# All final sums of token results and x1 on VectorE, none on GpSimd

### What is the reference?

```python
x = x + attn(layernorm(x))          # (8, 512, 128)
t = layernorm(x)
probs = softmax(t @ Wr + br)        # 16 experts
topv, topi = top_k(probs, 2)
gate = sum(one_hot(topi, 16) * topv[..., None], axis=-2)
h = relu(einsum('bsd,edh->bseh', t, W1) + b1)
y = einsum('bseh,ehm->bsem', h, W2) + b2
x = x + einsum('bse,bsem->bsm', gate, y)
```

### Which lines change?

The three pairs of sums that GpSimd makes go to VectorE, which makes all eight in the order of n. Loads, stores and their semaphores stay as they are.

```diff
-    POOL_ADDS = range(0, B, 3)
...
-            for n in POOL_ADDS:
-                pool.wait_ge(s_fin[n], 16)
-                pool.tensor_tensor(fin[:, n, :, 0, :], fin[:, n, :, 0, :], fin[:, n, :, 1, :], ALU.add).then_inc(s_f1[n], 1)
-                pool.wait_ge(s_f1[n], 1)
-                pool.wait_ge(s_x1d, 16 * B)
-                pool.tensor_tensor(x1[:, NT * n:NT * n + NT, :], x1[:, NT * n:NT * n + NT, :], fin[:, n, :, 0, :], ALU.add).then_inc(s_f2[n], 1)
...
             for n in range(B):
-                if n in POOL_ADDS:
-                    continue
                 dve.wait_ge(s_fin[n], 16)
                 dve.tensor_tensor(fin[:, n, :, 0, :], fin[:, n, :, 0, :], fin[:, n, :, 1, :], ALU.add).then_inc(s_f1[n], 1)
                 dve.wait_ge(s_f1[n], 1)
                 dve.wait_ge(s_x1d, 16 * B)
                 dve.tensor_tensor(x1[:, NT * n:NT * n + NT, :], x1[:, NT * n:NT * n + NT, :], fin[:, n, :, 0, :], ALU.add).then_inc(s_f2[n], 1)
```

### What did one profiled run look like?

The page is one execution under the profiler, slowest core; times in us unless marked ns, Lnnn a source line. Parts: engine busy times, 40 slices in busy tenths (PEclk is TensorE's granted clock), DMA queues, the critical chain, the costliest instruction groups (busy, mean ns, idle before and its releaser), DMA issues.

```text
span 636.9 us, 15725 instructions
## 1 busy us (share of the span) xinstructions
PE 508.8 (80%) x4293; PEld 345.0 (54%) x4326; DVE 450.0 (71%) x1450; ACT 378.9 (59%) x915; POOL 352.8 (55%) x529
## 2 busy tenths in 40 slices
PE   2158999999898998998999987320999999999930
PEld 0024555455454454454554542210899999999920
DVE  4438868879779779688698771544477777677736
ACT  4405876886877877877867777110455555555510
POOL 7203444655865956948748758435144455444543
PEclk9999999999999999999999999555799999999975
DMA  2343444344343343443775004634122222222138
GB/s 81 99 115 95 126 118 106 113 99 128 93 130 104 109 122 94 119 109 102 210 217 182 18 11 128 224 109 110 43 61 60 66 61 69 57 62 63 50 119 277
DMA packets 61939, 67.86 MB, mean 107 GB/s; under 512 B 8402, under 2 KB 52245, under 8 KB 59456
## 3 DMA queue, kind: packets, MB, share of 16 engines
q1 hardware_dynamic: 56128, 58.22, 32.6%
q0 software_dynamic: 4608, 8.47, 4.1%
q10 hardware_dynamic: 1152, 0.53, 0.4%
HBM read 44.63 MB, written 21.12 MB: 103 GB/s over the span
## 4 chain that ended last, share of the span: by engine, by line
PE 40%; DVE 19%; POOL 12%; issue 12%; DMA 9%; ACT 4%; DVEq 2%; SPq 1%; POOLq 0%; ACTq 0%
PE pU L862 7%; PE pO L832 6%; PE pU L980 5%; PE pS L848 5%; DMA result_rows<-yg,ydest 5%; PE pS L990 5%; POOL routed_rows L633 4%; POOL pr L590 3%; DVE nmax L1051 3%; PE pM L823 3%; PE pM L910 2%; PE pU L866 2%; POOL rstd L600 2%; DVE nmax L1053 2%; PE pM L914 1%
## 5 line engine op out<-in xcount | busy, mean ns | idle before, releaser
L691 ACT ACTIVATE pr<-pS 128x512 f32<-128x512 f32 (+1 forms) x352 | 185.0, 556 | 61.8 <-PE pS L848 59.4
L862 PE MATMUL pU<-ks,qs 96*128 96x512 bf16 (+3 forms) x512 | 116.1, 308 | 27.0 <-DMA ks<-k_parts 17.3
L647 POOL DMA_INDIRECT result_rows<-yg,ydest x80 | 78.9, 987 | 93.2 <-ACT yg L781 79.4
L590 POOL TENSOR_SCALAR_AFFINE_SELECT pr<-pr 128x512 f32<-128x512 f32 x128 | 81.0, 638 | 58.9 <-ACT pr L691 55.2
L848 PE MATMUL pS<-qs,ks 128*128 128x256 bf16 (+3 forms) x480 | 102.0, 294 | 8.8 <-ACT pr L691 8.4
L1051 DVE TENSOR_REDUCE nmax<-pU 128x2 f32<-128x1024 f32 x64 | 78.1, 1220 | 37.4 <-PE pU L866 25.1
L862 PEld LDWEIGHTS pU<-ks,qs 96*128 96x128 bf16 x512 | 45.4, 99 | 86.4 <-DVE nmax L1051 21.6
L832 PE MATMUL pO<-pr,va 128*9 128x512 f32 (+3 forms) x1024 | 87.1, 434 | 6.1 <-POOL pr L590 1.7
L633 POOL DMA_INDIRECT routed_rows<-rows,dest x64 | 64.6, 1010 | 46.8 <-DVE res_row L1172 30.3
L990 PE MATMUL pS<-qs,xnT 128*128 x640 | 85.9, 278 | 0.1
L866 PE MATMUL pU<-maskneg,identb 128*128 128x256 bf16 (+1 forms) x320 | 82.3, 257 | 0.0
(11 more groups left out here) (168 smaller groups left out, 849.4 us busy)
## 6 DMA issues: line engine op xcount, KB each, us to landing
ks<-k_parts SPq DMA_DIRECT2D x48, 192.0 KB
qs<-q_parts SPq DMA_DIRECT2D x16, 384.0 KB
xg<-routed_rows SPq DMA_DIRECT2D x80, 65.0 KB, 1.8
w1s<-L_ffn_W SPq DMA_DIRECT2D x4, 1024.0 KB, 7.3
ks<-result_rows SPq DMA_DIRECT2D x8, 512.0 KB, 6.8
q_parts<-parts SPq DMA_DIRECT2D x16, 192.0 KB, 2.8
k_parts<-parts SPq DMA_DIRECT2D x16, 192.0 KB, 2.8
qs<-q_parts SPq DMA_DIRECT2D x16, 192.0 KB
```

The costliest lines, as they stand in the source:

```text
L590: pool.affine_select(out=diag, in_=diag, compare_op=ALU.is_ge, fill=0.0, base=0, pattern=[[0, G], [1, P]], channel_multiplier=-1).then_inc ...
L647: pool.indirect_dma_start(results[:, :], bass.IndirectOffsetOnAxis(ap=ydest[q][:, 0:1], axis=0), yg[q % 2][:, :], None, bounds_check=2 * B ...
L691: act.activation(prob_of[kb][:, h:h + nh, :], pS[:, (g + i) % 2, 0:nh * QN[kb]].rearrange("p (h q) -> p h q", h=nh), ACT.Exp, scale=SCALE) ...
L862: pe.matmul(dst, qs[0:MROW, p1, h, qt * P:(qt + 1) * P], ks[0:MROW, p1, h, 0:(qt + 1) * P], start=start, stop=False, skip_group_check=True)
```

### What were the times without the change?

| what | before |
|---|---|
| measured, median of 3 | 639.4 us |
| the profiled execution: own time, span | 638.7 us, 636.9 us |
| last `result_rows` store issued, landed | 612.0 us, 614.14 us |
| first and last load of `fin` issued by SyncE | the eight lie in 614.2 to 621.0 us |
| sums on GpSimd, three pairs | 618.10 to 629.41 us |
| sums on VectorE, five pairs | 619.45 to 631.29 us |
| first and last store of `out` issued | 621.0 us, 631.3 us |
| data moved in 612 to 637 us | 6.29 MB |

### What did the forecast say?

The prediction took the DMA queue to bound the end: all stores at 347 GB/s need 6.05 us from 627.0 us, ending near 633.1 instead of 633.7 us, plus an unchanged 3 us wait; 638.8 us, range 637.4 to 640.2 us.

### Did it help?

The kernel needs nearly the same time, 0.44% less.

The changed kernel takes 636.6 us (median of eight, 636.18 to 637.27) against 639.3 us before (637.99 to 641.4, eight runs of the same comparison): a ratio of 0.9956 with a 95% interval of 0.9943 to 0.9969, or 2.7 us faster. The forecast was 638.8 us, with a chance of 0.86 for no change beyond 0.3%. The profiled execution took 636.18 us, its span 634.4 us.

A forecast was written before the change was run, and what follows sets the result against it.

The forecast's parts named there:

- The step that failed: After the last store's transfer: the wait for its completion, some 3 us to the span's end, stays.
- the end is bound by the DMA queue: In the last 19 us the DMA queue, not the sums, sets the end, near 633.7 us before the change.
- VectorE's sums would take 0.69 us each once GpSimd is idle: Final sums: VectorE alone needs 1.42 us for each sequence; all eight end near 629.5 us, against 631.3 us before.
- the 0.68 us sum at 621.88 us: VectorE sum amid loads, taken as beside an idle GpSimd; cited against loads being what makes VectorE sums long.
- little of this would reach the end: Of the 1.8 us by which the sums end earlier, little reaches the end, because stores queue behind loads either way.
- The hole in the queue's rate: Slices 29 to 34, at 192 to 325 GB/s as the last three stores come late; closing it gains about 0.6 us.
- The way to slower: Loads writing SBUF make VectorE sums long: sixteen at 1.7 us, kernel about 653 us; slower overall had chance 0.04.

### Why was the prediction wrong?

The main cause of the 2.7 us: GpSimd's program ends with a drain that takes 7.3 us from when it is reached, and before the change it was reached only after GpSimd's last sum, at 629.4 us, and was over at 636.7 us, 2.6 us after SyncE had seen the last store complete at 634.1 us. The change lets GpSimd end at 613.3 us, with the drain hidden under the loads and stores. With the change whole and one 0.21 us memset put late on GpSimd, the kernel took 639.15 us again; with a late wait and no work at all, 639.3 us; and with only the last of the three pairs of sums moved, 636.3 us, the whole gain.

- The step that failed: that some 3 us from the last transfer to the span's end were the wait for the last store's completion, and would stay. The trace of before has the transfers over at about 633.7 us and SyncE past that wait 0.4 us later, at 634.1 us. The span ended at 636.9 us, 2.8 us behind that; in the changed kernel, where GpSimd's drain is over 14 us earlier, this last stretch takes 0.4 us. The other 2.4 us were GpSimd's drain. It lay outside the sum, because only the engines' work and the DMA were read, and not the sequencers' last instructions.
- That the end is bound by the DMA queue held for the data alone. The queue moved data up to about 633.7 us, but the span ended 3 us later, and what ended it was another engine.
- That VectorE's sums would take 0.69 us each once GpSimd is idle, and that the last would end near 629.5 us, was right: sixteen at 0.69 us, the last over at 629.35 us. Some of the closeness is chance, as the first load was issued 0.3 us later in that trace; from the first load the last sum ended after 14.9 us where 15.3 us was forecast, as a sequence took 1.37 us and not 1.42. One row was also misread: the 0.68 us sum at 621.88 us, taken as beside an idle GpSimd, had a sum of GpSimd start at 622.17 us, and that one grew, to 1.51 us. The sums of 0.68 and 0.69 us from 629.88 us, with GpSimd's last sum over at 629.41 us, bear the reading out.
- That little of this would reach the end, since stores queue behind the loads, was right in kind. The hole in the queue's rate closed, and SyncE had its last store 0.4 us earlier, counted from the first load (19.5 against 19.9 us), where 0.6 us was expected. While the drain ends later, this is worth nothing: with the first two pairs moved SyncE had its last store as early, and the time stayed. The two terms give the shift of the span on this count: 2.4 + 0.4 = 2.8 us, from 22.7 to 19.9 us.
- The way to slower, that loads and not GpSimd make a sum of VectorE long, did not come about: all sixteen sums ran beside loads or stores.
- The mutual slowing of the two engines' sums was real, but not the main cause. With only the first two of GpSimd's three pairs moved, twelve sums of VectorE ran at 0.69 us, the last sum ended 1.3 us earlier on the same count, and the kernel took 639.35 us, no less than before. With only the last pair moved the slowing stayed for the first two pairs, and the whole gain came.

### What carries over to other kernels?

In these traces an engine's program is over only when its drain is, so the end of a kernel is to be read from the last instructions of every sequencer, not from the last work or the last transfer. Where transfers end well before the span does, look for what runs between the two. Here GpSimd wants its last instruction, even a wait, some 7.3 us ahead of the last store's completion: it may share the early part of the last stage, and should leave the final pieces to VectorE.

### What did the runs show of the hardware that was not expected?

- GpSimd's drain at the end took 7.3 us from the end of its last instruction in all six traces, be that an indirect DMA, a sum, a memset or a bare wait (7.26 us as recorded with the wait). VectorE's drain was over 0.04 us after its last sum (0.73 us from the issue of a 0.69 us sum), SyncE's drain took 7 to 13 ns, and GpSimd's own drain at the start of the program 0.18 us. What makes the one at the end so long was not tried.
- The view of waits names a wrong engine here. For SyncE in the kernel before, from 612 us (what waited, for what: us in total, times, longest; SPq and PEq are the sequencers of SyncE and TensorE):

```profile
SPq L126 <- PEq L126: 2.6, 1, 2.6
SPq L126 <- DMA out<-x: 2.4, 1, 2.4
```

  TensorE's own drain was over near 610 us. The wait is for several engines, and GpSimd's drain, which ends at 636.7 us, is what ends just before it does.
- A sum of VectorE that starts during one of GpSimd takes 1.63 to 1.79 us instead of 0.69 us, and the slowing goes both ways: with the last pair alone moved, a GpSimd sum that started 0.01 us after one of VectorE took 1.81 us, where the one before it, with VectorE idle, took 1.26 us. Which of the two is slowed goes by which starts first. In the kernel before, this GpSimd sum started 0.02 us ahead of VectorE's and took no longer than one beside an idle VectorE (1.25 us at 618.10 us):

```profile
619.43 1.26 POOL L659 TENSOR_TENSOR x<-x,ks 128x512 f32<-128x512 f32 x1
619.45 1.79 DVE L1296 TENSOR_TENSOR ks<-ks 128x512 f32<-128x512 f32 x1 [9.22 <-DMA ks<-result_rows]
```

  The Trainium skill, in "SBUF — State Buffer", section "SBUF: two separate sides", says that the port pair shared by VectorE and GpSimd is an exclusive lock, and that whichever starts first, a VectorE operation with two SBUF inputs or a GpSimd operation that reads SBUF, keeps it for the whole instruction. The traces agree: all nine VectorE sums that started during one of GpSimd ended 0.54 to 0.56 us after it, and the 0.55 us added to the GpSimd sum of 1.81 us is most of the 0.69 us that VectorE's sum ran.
------------------------------------------------------------------------
Problem details: Select every line above that contains the word "lines", and copy it.

Task solution:
### Which lines change?
The costliest lines, as they stand in the source:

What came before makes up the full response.